The compiler subsystem can generate the graph-compute subtensor and graph-mask subtensor for the machine learning graph. This graph-compute subtensor and graph-mask subtensor can be used to optimize the training of the AI model at run-time by facilitating changes to run-time instructions.
To generate the graph-compute subtensor and graph-mask subtensor for the machine learning graph, the compiler subsystem can also initialize a map data structure, which can be referred to as a range-value map, which will map each input tensor of an operator to an intermediate 3-tuple. The intermediate 3-tuple can contain values for 1) a compute range, 2) a mask range, and 3) a compute subtensor. The intermediate 3-tuple for each input can be used to determine the mask range and the compute subtensor of the output of the operator.
To generate the compute range of the intermediate 3-tuple for every input tensor, the operators of the machine learning graph can be topologically analyzed. Topological analysis of a machine learning graph includes analyzing the machine learning graph in the order of relationships starting from the initial input. For example with reference to FIG. 2, topological analysis of the machine learning graph 200 begins with the input 221 and the operator 220. Once analysis has been concluded with respect to input 221 and the operator, analysis can proceed to the output 222 (corresponding to the input 241) and the operator 240. In another example with reference to FIG. 3, topological analysis of the machine learning graph 300 would include analyzing input 320 and corresponding operator 310 and input 322 and corresponding operator 312 before analyzing inputs 324, 325 and operator 314.

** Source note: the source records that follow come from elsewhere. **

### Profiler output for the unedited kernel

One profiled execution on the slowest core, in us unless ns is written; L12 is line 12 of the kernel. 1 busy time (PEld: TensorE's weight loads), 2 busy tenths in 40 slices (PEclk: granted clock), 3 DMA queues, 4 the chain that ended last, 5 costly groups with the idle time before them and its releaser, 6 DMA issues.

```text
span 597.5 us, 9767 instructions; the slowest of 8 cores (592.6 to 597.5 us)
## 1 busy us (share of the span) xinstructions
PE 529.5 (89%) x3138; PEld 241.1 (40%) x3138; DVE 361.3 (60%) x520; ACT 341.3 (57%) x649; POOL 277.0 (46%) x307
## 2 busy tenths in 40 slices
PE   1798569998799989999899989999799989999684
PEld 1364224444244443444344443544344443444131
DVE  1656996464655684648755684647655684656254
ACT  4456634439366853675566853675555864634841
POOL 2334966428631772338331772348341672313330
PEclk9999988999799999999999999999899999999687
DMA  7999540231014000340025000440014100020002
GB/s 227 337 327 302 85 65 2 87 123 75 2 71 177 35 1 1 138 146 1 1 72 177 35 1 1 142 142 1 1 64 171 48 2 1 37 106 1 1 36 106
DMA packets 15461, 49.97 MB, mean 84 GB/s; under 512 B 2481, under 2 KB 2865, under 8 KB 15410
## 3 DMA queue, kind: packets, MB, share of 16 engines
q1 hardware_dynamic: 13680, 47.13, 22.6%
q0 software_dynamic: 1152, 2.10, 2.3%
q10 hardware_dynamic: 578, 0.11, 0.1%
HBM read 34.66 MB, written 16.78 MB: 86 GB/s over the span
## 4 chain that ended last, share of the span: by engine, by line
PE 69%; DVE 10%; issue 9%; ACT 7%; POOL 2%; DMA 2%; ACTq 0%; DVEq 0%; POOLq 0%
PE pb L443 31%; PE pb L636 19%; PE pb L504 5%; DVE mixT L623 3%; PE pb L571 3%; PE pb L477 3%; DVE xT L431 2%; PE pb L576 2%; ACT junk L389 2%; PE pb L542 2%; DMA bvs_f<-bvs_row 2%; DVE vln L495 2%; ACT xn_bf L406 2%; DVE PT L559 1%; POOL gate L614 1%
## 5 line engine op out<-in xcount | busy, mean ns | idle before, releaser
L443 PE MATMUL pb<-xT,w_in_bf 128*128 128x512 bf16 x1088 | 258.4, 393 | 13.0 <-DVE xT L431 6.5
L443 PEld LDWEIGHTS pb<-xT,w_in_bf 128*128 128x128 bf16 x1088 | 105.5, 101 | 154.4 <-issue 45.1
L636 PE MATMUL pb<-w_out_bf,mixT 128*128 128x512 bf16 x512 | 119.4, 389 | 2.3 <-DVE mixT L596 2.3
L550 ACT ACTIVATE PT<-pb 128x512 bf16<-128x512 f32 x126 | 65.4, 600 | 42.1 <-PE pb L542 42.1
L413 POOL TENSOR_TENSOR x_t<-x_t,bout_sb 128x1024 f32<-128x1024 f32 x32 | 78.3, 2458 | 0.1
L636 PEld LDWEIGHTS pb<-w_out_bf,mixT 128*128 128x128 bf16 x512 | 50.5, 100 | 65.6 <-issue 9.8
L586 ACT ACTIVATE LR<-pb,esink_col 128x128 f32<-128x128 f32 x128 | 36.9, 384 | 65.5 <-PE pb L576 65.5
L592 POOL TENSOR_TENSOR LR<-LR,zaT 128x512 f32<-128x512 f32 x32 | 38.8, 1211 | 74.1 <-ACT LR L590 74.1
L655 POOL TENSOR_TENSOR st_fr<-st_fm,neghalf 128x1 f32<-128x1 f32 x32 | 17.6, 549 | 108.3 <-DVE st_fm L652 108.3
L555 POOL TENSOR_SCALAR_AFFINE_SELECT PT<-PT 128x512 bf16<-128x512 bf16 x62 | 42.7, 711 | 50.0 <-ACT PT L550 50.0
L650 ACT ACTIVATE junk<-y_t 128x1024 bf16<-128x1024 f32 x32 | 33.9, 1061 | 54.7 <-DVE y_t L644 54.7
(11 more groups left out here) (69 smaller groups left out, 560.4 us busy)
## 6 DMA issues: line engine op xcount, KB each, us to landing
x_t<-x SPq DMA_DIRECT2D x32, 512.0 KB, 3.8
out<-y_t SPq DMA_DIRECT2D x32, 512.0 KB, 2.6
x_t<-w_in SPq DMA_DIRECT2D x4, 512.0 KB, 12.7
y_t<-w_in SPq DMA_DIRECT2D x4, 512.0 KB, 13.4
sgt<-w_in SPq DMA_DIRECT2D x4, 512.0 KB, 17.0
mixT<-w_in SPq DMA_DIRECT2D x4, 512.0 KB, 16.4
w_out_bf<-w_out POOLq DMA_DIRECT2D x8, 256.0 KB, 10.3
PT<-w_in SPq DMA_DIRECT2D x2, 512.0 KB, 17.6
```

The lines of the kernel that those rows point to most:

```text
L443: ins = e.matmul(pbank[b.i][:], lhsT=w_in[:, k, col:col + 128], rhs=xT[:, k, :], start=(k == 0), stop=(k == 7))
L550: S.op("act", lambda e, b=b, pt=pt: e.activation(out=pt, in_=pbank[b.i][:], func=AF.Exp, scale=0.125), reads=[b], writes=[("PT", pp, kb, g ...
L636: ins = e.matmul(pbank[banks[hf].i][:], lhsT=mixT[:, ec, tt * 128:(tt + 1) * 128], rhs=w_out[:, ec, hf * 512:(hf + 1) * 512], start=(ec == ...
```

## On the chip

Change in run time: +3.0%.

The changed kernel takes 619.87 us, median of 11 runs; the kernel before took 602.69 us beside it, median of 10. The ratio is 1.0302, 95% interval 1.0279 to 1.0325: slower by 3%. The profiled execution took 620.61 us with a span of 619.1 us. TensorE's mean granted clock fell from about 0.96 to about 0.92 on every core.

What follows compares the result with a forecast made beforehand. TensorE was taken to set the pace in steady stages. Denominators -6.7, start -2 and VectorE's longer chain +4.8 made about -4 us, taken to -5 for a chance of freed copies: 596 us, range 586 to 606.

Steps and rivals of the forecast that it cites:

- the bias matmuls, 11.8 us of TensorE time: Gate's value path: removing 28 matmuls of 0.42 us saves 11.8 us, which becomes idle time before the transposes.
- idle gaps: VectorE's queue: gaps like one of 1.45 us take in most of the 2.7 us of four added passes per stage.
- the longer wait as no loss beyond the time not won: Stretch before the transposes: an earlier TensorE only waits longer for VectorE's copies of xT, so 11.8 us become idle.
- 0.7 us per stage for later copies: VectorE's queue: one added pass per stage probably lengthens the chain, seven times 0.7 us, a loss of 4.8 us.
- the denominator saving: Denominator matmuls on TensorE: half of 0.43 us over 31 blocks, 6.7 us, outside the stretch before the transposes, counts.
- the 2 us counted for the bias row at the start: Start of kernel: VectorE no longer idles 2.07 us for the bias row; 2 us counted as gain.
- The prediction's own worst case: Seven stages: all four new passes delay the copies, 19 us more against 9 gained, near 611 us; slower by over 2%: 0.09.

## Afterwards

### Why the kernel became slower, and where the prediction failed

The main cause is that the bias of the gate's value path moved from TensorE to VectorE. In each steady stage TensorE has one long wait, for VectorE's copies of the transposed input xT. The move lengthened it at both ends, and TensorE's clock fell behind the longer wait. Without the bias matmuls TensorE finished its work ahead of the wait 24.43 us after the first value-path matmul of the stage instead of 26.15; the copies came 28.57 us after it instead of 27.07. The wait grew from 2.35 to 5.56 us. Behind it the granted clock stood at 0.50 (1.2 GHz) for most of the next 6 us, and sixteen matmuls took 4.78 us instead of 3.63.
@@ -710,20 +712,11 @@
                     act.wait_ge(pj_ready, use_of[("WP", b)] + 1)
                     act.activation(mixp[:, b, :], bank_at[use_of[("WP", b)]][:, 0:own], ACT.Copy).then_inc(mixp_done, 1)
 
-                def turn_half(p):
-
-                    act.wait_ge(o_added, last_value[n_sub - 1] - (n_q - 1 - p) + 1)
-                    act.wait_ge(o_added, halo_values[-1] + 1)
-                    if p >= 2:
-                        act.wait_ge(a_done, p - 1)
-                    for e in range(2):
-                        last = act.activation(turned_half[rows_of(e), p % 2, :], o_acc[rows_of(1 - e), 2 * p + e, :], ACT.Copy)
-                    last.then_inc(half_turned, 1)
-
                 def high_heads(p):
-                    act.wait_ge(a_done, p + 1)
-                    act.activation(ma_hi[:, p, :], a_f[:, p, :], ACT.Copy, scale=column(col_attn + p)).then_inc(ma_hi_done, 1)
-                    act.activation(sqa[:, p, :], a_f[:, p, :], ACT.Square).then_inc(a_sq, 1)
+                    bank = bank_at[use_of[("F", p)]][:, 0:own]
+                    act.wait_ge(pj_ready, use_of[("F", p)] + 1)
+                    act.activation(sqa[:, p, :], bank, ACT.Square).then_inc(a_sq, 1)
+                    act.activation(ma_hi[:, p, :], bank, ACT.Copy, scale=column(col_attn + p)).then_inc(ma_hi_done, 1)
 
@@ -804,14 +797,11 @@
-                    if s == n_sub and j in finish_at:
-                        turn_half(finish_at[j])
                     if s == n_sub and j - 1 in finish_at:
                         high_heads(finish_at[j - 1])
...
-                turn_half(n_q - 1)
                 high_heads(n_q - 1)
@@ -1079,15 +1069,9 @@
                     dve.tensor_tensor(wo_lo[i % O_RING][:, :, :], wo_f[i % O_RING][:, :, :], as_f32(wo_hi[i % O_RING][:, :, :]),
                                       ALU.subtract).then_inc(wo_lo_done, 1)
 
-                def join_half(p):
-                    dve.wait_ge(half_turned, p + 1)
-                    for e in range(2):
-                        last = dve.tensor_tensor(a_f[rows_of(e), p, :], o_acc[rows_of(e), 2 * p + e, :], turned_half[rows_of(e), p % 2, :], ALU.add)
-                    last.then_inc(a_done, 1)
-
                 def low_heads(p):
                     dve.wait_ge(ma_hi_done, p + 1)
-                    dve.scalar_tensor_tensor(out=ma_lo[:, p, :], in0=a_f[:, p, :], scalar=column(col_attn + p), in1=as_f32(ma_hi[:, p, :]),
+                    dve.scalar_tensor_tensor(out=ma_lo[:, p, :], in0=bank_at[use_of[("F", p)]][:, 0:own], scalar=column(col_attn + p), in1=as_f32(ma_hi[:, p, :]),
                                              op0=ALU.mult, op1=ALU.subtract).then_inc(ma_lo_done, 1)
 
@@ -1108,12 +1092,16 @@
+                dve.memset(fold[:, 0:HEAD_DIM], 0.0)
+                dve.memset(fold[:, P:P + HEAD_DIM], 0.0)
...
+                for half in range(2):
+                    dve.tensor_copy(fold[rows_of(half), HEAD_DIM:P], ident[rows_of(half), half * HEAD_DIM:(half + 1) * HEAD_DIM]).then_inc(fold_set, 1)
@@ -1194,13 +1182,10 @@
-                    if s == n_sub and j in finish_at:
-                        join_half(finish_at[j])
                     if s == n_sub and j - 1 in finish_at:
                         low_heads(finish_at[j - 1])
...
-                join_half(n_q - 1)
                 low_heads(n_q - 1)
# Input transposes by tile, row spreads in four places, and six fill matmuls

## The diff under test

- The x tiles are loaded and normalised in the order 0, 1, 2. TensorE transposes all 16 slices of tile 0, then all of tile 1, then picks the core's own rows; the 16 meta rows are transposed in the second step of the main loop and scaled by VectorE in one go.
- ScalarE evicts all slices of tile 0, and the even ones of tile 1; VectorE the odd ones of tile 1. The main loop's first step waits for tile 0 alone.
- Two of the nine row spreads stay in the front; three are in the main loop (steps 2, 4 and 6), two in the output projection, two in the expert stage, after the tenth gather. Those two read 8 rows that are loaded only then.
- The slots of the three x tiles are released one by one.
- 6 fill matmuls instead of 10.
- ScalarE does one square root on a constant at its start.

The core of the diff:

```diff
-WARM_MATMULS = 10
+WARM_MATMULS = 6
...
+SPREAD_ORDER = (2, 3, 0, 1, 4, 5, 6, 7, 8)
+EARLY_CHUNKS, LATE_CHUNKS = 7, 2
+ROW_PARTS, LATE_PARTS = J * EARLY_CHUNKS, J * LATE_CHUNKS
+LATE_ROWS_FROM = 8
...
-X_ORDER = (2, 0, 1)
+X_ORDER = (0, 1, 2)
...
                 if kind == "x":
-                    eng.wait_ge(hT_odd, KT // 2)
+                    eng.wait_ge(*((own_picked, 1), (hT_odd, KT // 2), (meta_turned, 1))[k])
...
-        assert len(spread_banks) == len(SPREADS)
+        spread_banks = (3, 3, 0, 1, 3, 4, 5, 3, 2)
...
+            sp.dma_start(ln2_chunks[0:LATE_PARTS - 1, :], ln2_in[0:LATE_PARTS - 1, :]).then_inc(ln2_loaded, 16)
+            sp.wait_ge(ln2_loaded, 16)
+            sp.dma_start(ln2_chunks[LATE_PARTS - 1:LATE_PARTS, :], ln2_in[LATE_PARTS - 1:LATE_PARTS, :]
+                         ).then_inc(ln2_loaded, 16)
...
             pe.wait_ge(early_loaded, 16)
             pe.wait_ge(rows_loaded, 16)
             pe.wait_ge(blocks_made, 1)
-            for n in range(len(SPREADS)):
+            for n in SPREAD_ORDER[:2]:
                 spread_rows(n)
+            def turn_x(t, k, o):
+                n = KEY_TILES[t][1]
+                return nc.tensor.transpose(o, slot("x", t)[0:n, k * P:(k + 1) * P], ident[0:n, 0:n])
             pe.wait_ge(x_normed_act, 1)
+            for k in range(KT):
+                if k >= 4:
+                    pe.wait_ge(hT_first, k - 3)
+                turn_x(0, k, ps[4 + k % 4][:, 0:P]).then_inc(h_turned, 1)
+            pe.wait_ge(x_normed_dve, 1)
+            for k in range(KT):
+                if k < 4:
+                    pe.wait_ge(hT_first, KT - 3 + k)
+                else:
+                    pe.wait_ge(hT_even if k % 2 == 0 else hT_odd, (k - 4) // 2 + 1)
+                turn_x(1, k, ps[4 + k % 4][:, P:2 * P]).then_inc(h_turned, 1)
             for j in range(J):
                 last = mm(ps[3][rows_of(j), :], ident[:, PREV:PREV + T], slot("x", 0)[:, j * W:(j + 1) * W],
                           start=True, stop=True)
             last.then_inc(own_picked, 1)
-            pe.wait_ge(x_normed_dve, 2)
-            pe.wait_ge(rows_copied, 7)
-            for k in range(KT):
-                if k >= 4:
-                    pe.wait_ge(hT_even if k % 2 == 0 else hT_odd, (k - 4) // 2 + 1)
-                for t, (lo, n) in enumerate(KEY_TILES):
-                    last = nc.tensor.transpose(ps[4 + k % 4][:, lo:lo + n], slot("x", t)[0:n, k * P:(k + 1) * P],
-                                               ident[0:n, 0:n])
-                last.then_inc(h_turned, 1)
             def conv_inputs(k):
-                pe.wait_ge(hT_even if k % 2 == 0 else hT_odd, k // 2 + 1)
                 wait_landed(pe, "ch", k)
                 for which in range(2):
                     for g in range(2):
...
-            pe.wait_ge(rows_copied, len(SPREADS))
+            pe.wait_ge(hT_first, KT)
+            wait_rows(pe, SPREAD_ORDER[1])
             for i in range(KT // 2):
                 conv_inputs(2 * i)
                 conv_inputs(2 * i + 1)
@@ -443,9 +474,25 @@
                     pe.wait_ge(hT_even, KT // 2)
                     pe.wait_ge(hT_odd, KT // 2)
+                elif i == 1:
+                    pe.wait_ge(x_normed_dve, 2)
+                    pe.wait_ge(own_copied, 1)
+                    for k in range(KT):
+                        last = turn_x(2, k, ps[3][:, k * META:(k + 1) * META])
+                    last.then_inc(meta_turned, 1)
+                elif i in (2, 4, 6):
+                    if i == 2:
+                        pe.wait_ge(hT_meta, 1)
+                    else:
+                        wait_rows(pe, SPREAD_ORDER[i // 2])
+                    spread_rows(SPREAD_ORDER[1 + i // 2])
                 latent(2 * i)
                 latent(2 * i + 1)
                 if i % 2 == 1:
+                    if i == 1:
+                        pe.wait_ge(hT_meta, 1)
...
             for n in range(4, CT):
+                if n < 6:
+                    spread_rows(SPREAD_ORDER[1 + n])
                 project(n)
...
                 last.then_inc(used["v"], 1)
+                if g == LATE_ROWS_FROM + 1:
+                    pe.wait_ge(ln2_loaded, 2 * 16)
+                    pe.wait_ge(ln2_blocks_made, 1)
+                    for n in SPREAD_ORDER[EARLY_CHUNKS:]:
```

Returning to FIG. 2, the compute range for each input can be determined based on range analysis of the output of preceding operator(s). When performing range analysis, the compiler subsystem can determine the compute range for an output tensor of an operator based at least on an input tensor and the operation (for example, a matmult or a softmax) associated with the operator. For example, with reference to FIG. 2, the compiler subsystem will determine the range of output values in the output 222 of operator 220 using range analysis. In this example, the output 222 is the tensor 230. The compute range of the output 222 refers to the range of values for fields in the compute subtensor 232 of tensor 230. The compute range of the output 222 can be based at least on the input 221, an initial input in the machine learning graph 200. The compiler subsystem can have an appendix (e.g., a lookup table) which can be used to determine how an operation affects the compute range of the output. The appendix can be generated by any appropriate for determining how various operators can affect an output range of values based on an input range of values.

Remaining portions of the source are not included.